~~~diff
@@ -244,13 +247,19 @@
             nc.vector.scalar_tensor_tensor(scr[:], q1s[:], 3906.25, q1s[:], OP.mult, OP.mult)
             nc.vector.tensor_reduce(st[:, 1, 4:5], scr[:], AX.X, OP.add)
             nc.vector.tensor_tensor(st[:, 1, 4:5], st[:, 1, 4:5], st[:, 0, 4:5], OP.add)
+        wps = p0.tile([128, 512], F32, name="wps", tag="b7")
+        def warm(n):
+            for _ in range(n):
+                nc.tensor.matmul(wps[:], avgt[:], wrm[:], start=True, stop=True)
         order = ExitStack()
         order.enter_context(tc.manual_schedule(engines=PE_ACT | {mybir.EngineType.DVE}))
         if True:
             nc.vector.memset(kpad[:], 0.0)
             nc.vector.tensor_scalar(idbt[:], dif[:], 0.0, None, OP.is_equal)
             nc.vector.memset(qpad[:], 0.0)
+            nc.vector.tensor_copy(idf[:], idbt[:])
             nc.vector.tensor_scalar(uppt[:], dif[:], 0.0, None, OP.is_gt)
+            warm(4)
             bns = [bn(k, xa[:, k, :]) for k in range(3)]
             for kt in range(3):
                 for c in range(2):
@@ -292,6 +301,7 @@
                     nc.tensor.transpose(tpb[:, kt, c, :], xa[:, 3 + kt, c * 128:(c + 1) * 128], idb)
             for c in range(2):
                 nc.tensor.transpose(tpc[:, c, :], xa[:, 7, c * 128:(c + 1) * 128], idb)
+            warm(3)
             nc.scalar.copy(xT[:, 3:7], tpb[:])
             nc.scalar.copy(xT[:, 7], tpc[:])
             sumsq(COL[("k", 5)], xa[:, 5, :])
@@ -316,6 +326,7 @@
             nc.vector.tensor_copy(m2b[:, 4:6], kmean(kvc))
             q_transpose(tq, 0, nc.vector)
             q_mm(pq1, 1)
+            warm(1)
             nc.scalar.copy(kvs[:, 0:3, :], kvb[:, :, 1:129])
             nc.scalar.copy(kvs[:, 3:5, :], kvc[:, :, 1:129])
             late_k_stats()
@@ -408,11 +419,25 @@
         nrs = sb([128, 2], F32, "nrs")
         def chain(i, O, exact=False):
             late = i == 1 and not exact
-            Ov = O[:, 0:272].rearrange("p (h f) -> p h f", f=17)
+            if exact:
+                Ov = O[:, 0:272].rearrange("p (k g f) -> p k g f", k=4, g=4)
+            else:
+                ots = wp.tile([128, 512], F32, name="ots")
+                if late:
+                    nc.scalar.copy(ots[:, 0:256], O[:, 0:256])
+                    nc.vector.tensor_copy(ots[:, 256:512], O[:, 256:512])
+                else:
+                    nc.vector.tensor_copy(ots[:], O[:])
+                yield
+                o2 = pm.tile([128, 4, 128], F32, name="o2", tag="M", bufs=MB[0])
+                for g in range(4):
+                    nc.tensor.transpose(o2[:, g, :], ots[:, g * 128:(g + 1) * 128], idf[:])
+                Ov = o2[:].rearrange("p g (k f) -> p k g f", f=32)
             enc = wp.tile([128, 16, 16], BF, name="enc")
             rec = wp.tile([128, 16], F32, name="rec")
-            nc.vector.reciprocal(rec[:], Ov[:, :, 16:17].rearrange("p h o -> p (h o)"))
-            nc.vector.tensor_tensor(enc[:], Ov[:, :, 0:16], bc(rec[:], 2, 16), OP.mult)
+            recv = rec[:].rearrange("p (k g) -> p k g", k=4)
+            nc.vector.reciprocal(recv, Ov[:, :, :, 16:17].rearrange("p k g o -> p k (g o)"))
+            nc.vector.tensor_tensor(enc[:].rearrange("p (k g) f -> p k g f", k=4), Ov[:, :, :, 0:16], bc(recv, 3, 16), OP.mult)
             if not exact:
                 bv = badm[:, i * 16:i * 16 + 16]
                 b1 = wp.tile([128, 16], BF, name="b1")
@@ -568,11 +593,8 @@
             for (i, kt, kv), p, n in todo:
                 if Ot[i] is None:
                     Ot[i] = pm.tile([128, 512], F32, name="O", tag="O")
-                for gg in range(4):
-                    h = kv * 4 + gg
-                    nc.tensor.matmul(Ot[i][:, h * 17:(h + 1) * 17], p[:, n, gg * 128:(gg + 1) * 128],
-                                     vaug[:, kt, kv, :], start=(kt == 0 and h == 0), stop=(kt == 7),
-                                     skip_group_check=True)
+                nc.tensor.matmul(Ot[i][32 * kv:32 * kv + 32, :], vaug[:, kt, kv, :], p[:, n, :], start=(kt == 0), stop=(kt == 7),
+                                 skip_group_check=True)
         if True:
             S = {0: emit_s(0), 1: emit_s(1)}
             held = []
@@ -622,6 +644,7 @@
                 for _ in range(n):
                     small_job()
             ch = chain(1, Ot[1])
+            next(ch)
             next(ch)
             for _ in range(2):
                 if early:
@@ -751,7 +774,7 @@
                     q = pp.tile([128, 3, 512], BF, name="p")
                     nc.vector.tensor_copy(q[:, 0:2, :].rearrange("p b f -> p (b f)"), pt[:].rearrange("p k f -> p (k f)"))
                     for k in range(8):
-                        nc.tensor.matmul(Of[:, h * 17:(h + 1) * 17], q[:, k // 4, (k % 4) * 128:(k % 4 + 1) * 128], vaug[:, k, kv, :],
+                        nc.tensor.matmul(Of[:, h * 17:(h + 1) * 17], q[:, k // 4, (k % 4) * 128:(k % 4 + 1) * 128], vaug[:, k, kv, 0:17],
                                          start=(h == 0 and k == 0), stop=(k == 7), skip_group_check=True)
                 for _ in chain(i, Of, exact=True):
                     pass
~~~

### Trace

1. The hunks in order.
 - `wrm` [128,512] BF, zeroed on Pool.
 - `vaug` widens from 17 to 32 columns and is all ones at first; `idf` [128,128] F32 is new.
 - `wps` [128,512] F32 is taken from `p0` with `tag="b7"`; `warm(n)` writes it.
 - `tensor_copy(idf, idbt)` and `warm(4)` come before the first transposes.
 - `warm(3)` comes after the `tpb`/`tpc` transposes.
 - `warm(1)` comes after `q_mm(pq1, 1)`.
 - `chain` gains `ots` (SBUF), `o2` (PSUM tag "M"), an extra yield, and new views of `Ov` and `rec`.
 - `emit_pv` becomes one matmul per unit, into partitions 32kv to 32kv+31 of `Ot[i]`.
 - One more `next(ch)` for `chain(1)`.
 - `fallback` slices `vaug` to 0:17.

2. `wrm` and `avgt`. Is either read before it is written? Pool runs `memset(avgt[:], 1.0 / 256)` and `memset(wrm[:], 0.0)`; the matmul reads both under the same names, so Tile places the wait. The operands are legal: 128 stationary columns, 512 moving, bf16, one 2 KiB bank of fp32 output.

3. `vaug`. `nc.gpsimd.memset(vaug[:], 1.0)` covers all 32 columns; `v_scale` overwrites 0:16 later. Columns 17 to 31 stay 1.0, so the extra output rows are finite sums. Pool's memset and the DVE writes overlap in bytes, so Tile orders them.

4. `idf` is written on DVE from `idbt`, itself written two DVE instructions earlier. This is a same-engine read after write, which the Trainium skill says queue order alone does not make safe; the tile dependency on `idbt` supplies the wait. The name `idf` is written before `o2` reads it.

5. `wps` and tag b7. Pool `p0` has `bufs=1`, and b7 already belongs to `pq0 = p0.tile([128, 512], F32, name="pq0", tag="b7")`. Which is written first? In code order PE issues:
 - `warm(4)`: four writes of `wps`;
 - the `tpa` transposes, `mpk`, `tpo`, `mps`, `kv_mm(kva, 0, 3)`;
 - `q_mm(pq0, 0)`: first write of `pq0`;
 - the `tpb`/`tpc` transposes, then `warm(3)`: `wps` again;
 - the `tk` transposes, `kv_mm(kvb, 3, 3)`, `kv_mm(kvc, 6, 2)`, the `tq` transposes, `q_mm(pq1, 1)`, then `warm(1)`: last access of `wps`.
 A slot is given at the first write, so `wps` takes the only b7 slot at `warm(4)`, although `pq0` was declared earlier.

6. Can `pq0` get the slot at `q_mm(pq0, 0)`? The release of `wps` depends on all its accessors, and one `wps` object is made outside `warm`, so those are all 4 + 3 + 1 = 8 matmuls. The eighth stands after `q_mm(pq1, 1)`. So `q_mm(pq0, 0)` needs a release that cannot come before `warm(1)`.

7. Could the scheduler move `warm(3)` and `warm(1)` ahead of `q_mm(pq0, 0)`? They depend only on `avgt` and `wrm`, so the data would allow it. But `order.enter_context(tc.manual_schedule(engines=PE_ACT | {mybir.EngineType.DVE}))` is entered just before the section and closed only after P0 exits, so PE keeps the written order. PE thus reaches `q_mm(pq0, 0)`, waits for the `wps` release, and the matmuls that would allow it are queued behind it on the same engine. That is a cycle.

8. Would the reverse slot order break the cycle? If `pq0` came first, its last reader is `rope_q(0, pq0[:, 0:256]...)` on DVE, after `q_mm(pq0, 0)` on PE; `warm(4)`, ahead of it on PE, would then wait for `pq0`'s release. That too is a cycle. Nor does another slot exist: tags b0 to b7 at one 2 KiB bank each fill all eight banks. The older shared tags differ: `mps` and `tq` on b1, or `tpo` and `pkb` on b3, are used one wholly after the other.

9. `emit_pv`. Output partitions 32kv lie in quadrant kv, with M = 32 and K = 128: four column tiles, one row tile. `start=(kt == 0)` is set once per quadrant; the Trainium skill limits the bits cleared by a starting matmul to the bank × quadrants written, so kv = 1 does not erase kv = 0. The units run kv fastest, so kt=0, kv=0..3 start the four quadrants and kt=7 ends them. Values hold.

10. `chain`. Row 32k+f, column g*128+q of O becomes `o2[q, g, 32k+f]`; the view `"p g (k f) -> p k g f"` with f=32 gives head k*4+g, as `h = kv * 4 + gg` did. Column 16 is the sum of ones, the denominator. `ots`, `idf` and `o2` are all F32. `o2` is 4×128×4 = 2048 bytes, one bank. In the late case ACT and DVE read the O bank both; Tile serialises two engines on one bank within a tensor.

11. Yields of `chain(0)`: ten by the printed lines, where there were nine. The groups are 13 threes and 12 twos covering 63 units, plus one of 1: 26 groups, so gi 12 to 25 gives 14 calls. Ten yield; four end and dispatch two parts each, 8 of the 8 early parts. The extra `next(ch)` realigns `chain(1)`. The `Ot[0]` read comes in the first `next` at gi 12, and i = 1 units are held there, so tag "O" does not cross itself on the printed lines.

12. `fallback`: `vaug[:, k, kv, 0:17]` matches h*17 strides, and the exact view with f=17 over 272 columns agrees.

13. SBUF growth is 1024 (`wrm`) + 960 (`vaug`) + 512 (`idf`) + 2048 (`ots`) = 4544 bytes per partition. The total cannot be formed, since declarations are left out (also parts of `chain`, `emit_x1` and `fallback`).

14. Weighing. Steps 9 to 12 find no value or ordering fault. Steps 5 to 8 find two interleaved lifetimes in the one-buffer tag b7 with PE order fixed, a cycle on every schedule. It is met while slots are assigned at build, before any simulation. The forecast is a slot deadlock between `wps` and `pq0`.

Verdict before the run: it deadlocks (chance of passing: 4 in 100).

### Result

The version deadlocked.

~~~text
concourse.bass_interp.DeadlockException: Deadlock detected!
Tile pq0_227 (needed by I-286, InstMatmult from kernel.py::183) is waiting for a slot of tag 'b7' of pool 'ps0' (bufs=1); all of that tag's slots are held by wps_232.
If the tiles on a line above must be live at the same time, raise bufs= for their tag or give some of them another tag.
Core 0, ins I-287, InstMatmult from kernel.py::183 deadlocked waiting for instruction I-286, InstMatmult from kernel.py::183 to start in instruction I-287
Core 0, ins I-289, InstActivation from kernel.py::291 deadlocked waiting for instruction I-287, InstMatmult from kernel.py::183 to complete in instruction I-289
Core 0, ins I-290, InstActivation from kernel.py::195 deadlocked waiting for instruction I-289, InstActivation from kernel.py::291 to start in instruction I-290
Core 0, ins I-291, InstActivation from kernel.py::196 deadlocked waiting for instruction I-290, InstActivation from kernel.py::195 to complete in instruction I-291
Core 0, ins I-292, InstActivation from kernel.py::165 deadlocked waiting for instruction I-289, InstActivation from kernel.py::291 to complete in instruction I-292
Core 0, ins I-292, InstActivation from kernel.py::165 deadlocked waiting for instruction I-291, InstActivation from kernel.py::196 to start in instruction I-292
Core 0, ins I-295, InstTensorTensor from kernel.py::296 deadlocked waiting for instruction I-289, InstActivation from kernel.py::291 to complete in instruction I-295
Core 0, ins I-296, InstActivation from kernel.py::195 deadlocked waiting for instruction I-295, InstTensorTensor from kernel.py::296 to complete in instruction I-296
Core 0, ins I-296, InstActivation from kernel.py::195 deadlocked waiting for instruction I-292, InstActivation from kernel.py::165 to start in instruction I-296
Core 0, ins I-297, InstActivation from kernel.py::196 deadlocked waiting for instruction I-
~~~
:::::
Exercise =>
Every line where "partitions" appears must be returned from the listing above.

Expected answer =>
 - `emit_pv` becomes one matmul per unit, into partitions 32kv to 32kv+31 of `Ot[i]`.
9. `emit_pv`. Output partitions 32kv lie in quadrant kv, with M = 32 and K = 128: four column tiles, one row tile. `start=(kt == 0)` is set once per quadrant; the Trainium skill limits the bits cleared by a starting matmul to the bank × quadrants written, so kv = 1 does not erase kv = 0. The units run kv fastest, so kt=0, kv=0..3 start the four quadrants and kt=7 ends them. Values hold.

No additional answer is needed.